→ **Task to complete**: Work out how many lines below contain "order", then write only that number.

→ **Excerpted data**:
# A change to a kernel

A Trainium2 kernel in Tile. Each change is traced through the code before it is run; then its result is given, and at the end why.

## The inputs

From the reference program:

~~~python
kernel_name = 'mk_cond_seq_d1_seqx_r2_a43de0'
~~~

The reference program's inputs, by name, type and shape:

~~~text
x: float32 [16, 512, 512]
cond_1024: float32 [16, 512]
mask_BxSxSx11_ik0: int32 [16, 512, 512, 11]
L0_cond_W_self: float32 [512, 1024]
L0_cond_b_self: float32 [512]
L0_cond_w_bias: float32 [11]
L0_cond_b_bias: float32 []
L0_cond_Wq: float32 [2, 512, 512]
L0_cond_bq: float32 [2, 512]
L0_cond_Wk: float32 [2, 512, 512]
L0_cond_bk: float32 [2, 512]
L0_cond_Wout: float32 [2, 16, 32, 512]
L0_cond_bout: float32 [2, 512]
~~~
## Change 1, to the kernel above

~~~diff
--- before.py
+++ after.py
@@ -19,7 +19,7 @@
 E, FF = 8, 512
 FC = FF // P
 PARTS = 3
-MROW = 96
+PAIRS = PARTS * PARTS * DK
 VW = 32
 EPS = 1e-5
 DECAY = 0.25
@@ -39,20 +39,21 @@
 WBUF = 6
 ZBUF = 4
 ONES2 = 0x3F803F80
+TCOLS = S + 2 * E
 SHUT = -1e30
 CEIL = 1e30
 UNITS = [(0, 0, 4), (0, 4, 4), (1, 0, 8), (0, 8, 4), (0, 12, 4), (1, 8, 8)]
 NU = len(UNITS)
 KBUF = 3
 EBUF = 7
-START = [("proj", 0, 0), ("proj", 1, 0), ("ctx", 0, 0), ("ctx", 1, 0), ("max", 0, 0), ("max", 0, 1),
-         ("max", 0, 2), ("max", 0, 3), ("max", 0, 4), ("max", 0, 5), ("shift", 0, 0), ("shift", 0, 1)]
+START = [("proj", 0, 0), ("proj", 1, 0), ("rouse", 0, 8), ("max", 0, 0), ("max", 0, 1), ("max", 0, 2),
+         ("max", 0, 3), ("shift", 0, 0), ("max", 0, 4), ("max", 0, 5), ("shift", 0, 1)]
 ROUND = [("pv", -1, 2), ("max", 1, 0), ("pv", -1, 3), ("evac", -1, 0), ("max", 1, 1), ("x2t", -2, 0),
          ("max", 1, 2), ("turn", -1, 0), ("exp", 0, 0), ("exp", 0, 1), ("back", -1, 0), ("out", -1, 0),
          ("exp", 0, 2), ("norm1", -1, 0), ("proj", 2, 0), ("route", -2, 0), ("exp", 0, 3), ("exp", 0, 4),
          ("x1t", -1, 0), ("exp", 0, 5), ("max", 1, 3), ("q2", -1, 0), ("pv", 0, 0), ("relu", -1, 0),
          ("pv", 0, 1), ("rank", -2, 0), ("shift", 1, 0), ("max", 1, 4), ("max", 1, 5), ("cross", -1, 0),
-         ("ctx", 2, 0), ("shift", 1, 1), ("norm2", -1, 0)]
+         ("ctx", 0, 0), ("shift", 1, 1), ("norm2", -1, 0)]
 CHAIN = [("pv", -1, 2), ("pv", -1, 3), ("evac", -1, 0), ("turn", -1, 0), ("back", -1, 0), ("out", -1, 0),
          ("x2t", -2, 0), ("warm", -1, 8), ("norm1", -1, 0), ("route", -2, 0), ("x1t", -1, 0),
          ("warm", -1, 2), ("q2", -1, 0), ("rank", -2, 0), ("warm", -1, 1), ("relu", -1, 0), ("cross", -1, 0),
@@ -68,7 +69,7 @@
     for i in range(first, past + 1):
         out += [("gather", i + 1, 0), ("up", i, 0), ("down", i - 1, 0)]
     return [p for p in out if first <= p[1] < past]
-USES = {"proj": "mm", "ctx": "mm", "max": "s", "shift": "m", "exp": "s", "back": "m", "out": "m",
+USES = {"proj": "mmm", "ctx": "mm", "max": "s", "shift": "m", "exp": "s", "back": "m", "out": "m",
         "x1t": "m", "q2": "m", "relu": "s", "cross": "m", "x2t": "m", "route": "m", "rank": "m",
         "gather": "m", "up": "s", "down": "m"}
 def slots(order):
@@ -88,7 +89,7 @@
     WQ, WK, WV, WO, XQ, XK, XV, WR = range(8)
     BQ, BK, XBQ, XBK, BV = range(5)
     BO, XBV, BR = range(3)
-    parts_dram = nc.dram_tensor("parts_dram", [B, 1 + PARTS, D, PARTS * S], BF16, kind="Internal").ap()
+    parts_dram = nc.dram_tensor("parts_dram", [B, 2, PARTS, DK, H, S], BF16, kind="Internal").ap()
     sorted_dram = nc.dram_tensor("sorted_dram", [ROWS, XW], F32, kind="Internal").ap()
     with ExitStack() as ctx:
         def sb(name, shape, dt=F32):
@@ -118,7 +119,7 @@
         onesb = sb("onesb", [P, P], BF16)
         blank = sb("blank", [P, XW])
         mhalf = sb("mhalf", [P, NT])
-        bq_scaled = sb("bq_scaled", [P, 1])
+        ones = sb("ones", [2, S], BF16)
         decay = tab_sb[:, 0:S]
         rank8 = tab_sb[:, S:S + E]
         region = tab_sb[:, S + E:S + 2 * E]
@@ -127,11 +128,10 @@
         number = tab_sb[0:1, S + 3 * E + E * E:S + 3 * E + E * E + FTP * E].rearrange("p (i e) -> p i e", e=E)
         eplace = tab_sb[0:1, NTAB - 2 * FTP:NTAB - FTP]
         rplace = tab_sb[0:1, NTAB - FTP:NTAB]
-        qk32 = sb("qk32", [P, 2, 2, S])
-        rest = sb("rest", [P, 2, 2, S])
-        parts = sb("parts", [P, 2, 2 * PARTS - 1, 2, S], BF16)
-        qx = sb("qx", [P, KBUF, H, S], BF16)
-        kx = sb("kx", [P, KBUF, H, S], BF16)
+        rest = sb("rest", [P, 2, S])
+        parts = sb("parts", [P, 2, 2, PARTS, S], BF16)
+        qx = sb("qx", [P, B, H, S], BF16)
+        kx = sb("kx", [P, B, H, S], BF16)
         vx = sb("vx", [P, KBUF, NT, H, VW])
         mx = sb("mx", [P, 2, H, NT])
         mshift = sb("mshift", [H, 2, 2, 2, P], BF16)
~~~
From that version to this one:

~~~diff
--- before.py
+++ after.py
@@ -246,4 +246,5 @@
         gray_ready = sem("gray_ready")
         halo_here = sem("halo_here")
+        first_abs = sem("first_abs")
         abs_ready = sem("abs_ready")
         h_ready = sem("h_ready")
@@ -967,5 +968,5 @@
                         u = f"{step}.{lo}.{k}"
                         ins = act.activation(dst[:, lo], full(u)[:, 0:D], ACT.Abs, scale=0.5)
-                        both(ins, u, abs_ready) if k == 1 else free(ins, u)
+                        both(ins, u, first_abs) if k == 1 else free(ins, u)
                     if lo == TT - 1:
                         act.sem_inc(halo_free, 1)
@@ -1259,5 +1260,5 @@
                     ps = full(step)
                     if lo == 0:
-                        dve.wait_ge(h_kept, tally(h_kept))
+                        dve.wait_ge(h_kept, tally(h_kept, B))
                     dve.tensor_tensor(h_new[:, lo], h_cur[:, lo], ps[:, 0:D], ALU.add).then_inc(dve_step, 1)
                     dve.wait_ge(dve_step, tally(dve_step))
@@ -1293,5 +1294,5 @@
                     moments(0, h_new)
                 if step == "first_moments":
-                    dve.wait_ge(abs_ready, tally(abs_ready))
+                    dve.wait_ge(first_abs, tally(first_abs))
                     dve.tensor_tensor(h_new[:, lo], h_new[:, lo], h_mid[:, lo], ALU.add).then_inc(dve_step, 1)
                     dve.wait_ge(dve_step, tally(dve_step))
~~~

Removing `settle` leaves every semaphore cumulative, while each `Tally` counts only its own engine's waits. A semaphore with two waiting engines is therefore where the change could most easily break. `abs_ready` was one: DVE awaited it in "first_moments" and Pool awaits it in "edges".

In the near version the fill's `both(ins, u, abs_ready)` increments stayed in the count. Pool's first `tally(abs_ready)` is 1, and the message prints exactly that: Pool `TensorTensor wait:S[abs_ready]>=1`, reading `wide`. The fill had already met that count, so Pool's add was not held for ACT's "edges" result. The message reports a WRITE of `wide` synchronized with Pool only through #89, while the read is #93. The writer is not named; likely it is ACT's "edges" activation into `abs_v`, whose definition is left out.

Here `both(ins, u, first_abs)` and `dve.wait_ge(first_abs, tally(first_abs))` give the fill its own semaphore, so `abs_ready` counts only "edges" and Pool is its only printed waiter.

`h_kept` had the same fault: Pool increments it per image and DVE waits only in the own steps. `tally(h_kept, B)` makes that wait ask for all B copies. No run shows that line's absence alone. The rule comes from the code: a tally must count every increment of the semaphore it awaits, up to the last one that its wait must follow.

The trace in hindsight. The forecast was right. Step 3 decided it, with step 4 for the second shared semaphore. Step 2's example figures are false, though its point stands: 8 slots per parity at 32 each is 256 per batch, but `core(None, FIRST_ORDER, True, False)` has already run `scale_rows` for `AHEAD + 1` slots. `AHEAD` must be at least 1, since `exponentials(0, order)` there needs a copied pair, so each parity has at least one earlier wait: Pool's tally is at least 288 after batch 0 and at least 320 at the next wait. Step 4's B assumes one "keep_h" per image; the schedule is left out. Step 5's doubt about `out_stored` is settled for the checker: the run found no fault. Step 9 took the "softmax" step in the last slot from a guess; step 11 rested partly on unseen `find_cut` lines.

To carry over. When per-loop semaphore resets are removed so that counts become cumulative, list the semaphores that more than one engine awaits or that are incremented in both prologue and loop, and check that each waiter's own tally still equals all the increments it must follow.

→ **Solved problem**: 2